①「こんなのはいけない! まったくダメだ」と自分を責める思いで完全自己否定して、さらに嫌な気分にひたるのか。



②それとも、「気に入らない結果なのは確かだが、少なくとも自分にとっての最善を生きてきて結果今こうなんだから、これも仕方がない」として受け入れ、健全に自己否定するか。



 筆者は、断然②がオススメである。

「アハハ! オレ、自分嫌い。なんか問題?」

 清々しく、自己否定。

 これ、みなやりつけてないので「そんなことできない」と思うだろう。でもできるのさ。皆やってみたことがない、体験したことがないだけ。

 健全に自分を嫌えばいい。



 刃物の例でも分かっていただけたと思うが、「自己否定」とは刃物に当たる。

 それ自体に、問題があるわけではない。真に悪さをするのは、刃物を使う人間の意図の側。
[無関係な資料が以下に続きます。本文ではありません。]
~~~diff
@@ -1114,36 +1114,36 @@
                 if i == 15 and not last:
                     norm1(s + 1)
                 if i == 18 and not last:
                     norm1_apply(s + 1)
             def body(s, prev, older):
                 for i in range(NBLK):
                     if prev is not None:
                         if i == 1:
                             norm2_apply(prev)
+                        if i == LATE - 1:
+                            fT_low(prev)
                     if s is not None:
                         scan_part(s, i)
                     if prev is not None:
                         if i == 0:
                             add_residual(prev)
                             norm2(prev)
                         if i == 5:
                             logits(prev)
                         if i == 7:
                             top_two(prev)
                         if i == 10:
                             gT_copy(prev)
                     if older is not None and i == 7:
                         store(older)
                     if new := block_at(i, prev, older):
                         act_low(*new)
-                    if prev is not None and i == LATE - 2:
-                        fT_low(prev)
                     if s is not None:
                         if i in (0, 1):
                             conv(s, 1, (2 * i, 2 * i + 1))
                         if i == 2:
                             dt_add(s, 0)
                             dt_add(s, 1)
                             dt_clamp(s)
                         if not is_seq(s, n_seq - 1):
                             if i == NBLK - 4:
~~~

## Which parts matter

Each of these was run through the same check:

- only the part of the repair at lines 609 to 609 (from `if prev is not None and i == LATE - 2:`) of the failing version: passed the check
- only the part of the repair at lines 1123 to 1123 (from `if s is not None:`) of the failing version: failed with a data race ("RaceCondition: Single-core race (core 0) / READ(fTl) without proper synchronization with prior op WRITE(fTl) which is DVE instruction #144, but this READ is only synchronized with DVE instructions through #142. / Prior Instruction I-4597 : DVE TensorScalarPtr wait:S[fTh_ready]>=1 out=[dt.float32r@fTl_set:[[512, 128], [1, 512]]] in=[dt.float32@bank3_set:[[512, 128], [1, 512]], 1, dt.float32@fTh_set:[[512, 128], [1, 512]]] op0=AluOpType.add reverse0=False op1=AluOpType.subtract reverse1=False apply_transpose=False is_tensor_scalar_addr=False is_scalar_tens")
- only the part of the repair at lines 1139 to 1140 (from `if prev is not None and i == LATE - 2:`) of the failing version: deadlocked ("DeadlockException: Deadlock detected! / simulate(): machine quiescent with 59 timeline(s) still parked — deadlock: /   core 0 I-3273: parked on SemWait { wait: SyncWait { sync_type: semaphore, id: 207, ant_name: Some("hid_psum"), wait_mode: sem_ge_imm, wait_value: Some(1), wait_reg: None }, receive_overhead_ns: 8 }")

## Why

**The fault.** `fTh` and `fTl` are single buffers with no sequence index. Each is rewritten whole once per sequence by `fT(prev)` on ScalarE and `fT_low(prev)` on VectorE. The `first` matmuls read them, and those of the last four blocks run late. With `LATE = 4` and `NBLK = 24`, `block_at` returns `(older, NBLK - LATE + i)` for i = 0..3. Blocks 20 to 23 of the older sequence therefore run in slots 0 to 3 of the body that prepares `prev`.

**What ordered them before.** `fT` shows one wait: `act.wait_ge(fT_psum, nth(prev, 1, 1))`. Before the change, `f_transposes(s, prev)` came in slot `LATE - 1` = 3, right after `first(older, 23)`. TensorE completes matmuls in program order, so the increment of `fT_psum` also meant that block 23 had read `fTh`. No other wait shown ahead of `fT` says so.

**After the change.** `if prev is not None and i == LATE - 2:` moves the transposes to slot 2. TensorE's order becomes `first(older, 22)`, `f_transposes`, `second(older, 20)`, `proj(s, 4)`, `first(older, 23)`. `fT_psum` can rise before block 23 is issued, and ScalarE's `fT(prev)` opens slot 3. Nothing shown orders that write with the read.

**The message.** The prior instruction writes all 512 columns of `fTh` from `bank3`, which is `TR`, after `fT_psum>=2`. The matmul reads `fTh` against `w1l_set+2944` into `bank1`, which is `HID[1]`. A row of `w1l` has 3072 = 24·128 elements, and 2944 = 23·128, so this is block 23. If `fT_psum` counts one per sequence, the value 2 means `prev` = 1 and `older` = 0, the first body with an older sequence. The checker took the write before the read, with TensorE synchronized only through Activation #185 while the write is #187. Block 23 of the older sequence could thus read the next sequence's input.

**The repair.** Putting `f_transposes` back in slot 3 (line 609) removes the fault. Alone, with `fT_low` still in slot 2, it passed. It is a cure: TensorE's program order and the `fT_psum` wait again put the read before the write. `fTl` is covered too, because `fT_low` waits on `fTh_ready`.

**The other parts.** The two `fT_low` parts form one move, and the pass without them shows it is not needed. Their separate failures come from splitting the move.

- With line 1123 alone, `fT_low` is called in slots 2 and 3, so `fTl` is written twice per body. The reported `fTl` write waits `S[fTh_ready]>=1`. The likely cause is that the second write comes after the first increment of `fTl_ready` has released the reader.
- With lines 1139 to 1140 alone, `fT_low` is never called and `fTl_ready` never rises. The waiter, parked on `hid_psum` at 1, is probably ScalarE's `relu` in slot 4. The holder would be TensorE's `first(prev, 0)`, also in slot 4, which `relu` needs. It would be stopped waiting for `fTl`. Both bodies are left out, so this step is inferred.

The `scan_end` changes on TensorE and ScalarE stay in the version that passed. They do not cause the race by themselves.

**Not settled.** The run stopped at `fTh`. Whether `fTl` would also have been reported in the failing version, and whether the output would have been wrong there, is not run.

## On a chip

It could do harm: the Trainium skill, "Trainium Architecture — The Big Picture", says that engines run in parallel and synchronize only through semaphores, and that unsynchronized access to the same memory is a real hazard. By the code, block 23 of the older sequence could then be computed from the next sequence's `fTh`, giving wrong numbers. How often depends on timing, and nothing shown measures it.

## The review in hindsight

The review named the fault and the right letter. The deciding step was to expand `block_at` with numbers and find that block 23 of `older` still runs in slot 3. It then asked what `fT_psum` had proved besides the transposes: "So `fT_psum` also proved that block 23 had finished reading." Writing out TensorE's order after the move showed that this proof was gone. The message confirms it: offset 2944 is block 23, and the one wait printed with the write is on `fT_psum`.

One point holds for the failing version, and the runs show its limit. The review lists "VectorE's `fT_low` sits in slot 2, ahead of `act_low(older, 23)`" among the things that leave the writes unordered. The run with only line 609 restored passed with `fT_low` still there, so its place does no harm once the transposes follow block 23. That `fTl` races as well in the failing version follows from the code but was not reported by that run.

自己否定は悪いもの、するべきではないもの、という刃物の使い手の意識が問題なのだ。

 悪いものだと自覚してやっているので、当然そういう「悪いことをしている当の自分」も理想的な状態ではない、と判断せざるを得ない。当然、自分へ下す評価は良くないものとなる。

 そのジャッジこそが、悪者。



 刃物の問題じゃないよね。使う側が、意識を変えればいい話。

 刃物がそばにあっても人殺しや強盗などしようと思わなければいいだけの話で、刃物は悪くない。
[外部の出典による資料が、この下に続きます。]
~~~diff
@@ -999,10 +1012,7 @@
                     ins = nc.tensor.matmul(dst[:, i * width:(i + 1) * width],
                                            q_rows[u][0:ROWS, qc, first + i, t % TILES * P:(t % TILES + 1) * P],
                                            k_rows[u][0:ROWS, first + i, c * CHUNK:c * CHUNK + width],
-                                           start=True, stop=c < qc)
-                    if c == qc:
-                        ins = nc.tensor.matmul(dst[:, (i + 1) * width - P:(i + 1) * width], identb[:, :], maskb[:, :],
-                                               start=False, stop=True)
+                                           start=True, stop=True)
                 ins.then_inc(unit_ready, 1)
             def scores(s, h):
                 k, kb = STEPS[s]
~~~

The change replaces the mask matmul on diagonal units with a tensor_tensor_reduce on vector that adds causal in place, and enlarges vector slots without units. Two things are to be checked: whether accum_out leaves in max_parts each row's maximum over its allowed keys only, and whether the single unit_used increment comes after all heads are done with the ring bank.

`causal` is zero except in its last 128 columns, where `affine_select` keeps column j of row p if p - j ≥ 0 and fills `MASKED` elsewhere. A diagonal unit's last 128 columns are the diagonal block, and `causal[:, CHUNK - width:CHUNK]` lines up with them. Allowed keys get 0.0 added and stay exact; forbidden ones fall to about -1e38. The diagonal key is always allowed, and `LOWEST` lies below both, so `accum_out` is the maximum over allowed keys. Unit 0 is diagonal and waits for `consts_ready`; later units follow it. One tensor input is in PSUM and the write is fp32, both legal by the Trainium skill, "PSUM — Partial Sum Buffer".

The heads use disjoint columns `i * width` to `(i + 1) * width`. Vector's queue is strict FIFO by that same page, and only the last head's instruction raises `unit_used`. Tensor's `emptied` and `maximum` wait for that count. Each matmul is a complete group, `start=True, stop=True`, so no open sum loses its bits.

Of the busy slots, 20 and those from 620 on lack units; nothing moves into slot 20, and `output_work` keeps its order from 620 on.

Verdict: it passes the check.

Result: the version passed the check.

 単に「自己否定をしなければいい」というのは、問題を刃物だけにあるとする乱暴な理屈。世界から刃物を無くせば、事故は起こらない。そういう理屈。

 でも、それではこの世界は面白くもない世界なる。危険もないかわりに、楽しみもない世界になる。

 この世界から悪が無くなる、という理屈と同じだ。そういうことを言うのは、地に足のついていない、夢見夢子さんである。

 二元性の世界に身を置きながら、何を言っとるか。



 自己否定って、弁護するわけではないけど悪いことではないよ。

 それが良い物事を生むもとになることだってあるよ。

 不安とか恐怖も、そう。喜びやワクワクばかり脚光を浴びてるけど、世の発明や役立つモノや制度の中にも、恐怖や不安のお蔭で世に生まれたものも存在する。

 そのことに目を向けようとせず、「無条件の愛」とか「喜び、ワクワクだけが良いものを生みだす」とか、一面的でしかないことを真理のように言ってしまったりする。実に迷惑な話である。
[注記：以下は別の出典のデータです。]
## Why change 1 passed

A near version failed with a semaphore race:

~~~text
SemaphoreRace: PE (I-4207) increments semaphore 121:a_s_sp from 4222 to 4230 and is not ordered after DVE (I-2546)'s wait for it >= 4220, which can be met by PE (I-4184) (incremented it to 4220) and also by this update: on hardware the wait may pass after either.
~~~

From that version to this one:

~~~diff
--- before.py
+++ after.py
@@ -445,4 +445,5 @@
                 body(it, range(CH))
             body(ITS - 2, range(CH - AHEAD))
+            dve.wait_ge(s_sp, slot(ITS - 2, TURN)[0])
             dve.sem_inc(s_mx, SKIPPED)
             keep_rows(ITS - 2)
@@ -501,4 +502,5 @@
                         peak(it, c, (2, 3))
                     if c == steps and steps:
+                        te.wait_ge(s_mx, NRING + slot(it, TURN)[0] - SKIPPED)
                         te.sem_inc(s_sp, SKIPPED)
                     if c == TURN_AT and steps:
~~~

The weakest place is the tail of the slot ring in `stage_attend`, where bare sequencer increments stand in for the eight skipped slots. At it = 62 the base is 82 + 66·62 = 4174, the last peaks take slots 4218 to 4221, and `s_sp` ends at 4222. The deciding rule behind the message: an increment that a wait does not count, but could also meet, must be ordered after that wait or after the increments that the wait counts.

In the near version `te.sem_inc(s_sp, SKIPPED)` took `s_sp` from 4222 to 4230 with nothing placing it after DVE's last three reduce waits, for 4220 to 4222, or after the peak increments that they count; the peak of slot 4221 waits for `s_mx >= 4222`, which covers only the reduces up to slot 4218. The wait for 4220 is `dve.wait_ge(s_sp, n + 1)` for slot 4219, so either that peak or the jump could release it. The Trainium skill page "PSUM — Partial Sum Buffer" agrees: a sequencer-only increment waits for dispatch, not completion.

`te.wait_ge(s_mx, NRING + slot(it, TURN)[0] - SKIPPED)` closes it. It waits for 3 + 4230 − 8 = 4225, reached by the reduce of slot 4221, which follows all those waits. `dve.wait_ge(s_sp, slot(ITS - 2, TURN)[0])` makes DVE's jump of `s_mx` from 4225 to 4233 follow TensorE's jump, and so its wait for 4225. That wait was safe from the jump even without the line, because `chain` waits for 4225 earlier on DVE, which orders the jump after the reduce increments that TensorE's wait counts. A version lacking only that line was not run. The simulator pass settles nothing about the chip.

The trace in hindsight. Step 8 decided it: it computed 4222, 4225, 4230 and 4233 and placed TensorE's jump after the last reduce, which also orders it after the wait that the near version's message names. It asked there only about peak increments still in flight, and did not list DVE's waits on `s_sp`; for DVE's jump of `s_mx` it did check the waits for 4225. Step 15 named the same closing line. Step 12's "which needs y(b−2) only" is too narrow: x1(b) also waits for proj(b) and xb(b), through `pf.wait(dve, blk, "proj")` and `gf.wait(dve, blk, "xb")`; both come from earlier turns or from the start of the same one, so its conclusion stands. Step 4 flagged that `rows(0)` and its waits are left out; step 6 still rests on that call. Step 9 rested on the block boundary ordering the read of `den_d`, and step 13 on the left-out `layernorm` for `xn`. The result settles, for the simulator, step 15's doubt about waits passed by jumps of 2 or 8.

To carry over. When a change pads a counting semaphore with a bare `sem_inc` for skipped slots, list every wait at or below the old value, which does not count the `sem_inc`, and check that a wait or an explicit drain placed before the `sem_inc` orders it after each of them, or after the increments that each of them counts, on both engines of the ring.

 金田一少年や名探偵コナンが、目先の事実や現象に踊らされず、その奥に隠れている真犯人を言い当てるように、我々も目の前の分かりやすい「問題点」を簡単に悪者扱いするのはやめよう。そして、その問題さえ解決すればすべてがOK、というご都合主義の夢から醒めよう。

 雑草は、土の上に出ている見えている部分を刈り取っても、根っこがそのままならまた生えてくる。同じように、自己否定という見えている草だけ刈っても、あなたの意識の根っこがそのままなら「刈る→また生える」の無限ループを何度も繰り返すだけ。

 ちなみに、根っこをどうにかしようと本気で思える精神的段階は、根の上の草を刈る作業を十分すぎるほどこなし、疲れ果てた者がたどり着ける境地である。

 目に見える分かりやすい問題は、問題の正体では決してなく、その奥に潜むあなたの「とらえ方」に問題があることに気付ければしめたものである。



 もちろん、すべてはバランス感覚が大事である。

 ミサイルが飛んでくるなら、一秒でも早く逃げたほうがいい。心のとらえ方がどうという問題以前に、とにかくすぐ行動しないとまずいケースもある。

 女性が痴漢に襲われかけている時に、襲われる本人の意識の在り方などどうでもいいはず。そういう時には、行動優先で走って逃げる。意識もへったくれもなし。

 だから、「時を読む」力が大事。

 今は一体、どういう時なのか。見えている物事に囚われず、落ち着いて自分の意識を問うべき時なのか。それとも、まずは見えている危険(問題)を回避するのがよい、急を要するタイミングなのか?

 結局、スピリチュアルだけとか現実面だけとかそういう偏った話ではなく、スピリチュアル (精神世界上の理想的理屈)と現実の両方を、トータル的に捉えられることがバランス感覚のある生き方だ、ということになろう。